5 juli 1938: Boek 10

Ook het gehele systeem van zonnestelsels stemt overeen met het grote scheppingswerk. Als jullie je alle zonnestelsels voor de geest willen halen, dan blijft jullie verstand werkelijk stilstaan, want dit zijn dimensies die het denkvermogen van de mens overstijgen. Reeds de aarde in haar afmetingen komt jullie wezenlijk omvangrijker voor dan jullie verstandelijk kunnen opnemen. Toch is de aarde maar minuscuul te noemen, als men aan haar de omvang van de kleinste zonnestelsels zou willen afmeten.

In het oneindige heelal zijn er wederom ontelbare van deze zonnestelsels die in hun omvang, hoedanigheid en aard weer van elkaar afwijken, maar in hun eindbestemming toch alle hetzelfde doel dienen: het voortdurend verder ontwikkelen van de wezens die uit God ontstaan zijn en zich van God losgemaakt hebben en opnieuw de weg naar God moeten vinden. Elk zonnelichaam is op oneindig grote schaal een gelijkaardig scheppingswerk als de aarde.
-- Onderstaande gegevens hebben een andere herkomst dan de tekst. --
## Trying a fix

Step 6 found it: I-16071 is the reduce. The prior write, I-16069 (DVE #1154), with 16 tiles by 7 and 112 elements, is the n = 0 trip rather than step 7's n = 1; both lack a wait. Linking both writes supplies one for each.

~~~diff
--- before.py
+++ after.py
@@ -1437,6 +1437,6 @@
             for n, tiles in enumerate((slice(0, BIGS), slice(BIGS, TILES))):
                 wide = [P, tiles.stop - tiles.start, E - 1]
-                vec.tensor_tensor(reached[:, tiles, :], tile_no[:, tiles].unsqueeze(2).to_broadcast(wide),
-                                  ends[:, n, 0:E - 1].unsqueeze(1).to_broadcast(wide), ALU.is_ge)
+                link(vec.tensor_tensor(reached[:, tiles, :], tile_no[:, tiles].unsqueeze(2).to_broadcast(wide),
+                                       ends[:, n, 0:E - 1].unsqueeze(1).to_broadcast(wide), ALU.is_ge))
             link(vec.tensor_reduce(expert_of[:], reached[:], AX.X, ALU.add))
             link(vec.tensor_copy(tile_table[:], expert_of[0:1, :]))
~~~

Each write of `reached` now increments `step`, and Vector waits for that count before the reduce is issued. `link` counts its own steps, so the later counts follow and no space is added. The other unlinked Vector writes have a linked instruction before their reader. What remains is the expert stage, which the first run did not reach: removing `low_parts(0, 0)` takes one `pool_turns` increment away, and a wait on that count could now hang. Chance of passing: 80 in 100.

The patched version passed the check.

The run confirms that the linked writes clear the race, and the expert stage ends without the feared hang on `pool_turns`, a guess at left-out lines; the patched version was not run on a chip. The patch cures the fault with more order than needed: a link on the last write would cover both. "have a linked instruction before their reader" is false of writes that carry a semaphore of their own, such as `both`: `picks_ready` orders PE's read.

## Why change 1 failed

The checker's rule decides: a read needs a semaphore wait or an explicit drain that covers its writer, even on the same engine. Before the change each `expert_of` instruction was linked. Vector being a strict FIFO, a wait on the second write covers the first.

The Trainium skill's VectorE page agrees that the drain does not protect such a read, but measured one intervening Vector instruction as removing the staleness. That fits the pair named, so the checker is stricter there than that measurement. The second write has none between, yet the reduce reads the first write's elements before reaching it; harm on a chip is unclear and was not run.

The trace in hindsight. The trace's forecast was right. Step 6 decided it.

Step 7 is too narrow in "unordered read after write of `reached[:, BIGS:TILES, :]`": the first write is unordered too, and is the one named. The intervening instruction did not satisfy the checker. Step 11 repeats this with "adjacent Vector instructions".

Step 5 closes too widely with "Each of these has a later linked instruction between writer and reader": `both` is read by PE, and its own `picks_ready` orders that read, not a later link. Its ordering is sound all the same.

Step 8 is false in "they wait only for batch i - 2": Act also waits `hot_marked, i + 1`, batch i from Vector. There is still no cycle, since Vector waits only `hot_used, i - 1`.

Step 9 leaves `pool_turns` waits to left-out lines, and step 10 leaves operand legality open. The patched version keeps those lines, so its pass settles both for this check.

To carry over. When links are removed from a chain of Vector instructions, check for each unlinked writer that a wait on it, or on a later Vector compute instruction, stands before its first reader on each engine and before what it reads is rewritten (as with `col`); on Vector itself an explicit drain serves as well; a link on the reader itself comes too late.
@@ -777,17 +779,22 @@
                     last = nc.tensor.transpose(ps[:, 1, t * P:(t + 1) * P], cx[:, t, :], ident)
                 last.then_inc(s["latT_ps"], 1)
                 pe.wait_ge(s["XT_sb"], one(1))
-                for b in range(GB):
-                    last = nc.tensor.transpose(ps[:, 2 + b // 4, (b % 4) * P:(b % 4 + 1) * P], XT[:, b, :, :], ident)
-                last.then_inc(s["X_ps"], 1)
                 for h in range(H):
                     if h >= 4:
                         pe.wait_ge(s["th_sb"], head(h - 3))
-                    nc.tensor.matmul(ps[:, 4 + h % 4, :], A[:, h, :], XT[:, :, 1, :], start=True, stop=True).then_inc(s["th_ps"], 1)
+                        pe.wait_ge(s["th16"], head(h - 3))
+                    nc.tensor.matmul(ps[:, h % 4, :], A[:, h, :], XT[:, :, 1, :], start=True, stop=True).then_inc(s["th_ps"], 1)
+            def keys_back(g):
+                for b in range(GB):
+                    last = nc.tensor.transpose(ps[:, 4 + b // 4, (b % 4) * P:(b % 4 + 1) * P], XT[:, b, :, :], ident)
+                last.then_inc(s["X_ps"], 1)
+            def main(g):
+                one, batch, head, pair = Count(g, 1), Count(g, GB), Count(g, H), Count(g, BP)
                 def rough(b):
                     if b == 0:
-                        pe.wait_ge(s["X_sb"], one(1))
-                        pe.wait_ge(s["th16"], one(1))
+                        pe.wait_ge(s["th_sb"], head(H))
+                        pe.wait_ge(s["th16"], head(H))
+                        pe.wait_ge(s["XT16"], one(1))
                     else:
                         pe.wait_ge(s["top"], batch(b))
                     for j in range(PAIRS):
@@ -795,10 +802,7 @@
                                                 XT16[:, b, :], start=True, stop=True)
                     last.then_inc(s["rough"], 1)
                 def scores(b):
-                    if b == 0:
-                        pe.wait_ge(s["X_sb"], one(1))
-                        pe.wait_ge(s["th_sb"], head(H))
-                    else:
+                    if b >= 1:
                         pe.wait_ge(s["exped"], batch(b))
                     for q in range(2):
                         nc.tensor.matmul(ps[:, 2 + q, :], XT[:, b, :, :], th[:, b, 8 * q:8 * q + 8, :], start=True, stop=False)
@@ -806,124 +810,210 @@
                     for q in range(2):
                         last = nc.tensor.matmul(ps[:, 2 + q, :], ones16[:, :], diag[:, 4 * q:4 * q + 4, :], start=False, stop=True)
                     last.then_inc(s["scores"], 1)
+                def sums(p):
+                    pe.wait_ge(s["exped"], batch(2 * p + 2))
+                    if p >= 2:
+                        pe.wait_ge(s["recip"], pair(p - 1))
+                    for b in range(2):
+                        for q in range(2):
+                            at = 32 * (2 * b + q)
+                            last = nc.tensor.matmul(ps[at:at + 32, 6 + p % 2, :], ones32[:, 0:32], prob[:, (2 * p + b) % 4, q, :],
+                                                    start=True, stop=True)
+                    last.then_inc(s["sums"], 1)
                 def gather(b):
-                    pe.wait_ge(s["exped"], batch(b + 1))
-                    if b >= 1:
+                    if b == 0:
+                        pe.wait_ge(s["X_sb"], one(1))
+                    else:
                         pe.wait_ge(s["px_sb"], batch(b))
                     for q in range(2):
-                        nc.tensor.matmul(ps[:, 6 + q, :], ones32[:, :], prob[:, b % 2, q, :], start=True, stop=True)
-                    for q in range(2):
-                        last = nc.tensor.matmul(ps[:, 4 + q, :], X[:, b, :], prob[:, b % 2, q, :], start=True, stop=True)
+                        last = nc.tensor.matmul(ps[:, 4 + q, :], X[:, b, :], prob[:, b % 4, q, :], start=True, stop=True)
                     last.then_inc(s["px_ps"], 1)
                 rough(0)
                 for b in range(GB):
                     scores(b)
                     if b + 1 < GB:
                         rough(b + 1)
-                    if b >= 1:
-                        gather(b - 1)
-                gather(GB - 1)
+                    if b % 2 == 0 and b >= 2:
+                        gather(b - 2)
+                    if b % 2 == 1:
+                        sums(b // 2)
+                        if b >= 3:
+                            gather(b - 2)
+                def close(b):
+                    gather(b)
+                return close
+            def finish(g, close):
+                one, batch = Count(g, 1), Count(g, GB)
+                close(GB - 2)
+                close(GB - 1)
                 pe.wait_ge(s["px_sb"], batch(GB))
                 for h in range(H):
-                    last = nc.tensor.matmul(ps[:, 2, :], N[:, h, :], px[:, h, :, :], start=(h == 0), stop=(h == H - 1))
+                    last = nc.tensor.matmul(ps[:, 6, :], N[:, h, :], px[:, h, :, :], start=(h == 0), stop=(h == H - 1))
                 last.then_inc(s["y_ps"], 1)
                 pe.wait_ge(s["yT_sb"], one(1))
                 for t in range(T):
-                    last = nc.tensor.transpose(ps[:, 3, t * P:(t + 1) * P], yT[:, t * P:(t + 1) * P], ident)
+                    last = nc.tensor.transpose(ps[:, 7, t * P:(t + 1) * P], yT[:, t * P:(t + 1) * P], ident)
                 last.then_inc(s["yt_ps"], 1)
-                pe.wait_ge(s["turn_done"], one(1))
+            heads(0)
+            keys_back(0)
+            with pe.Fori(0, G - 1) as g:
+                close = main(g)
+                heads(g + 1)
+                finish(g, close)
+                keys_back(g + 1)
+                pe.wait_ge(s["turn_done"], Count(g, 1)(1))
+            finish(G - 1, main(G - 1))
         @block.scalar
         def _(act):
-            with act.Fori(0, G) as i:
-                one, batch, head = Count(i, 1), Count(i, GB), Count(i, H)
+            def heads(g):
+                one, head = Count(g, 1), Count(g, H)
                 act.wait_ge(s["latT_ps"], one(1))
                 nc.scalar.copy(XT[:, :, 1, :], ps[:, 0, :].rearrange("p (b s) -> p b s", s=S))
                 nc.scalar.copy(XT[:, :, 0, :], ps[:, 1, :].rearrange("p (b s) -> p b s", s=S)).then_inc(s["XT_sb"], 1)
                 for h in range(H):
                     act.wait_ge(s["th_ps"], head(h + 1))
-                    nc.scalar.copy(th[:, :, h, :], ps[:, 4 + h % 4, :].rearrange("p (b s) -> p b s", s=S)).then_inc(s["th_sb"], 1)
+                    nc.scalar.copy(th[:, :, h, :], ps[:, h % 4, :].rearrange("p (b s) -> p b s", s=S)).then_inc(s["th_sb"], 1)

Het is maar voor weinigen begrijpelijk dat men de zon kan vergelijken met een vuurspuwende berg. Deze vergelijking zal echter pas duidelijk zijn, wanneer men bedenkt dat de Schepper ook het binnenste van zo’n berg wijselijk op zodanige manier gestalte heeft gegeven, zodat ontelbare wezens hierin verblijven en dat de werkzaamheid van deze wezens erin bestaat onbegrensde erupties tot stand te brengen waardoor wederom de gehele hoedanigheid van de berg aan voortdurende veranderingen onderhevig is. Zodoende kan een deel van de wezens zich van zijn onthulling ontdoen en de weg wordt voor hem vrij naar andere regionen op en boven de aarde.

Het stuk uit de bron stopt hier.